Almost all the evidence has been gathered on pain of torture. The detainees were beaten up. Some of them were tortured using shocks from a stationary electric dynamo, others with tasers. At least one of the accused, Dmitry Pchelintsev, was hung upside down.

The accused are Yegor Zorin, Ilya Shakursky, Vasily Kuksov, Dmitry Pchelintsev, Arman Sagynbayev, Andrei Chernov, Viktor Filinkov, Igor Shishkin, Yuli Boyarshinov, Mikhail Kulkov, and Maksim Ivankin.

What to read:

“How the FSB is manufacturing a terrorist case against antifascists in Russia”

What else you need to know about this case:

“A witness in the ‘network’ case, Ilya Kapustin, was tortured with a hand-held electric shocker.” Subsequently, he left for Finland, where he has applied for political asylum.

Viktoria Frolova, Ilya Shakursky’s girlfriend, was detained on Russia’s border with Ukraine. (Link in Russian.) Shakursky was threatened that “it would be bad” for his girlfriend if he did not make a confession.

The case of anarchist Yevgeny Karakashev

In early February 2018, anarchist Yevgeny Karakashev was arrested in Crimea [the peninsula annexed by Russia from Ukraine in 2014]. They brought him to the police station with a bag over his head.
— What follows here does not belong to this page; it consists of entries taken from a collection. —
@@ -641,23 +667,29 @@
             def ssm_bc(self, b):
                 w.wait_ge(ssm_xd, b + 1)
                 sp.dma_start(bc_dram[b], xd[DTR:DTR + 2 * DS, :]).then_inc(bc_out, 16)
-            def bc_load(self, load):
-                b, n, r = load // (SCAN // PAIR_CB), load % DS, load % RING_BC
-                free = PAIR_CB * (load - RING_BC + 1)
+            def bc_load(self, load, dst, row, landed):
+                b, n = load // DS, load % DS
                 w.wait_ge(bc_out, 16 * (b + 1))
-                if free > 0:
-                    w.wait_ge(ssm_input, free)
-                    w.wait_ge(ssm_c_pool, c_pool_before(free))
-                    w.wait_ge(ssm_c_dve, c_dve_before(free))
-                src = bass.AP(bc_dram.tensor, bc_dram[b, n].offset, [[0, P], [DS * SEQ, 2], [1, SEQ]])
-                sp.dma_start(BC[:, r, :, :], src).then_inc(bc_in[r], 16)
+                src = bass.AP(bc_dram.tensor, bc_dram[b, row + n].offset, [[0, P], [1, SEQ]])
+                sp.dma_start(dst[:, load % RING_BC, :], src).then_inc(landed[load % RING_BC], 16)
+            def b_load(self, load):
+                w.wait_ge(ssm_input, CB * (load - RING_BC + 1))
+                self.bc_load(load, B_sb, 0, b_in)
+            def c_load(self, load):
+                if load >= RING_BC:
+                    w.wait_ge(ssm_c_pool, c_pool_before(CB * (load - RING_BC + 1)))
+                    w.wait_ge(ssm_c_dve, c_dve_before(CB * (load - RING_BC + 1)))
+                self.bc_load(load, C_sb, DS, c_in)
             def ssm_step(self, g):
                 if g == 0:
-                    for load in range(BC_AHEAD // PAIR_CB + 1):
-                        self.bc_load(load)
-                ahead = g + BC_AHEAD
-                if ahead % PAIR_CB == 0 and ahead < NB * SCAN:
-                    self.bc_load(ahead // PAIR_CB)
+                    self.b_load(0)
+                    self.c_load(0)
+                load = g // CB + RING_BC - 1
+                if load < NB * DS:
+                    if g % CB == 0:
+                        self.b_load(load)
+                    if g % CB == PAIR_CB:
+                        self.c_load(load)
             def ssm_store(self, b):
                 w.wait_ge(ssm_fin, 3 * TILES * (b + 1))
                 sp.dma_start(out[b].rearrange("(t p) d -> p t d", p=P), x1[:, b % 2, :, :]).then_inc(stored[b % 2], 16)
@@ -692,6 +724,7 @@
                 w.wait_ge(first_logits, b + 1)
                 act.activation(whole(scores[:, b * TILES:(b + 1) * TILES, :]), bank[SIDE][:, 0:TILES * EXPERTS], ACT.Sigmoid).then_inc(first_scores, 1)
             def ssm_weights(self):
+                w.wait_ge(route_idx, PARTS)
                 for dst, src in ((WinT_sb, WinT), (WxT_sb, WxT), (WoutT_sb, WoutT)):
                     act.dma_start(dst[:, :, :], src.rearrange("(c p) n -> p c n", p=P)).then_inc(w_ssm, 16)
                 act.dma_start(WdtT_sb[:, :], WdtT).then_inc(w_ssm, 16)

There were fresh bruises on his temples and his knees. On the basis of

two videos that he had uploaded to various chat forums, he was accused of making public calls for terrorist activity.

What to read:

“A rifle stock to the heart, a fist to the gut: how left-wing activists are persecuted in Crimea”

(And more in Russian.) [And a report of Karakashev’s subsequent court appearance is here.]

What else you need to know about this case:

The main prosecution witness is a former comrade of Karakashev’s.

In the autumn, 16 people from various Russian regions were summoned to the Russian Investigative Committee for interrogations. Many of them have expressed left-wing views. Some of them did not even know Karakashev.

Torture of anarchists in Chelyabinsk

Anarchists in Chelyabinsk staged an event on the night of 14–15 February in solidarity with the Network Case defendants. They displayed a banner outside the FSB headquarters and threw a flare over a fence. The banner read, “The FSB is the chief terrorist.”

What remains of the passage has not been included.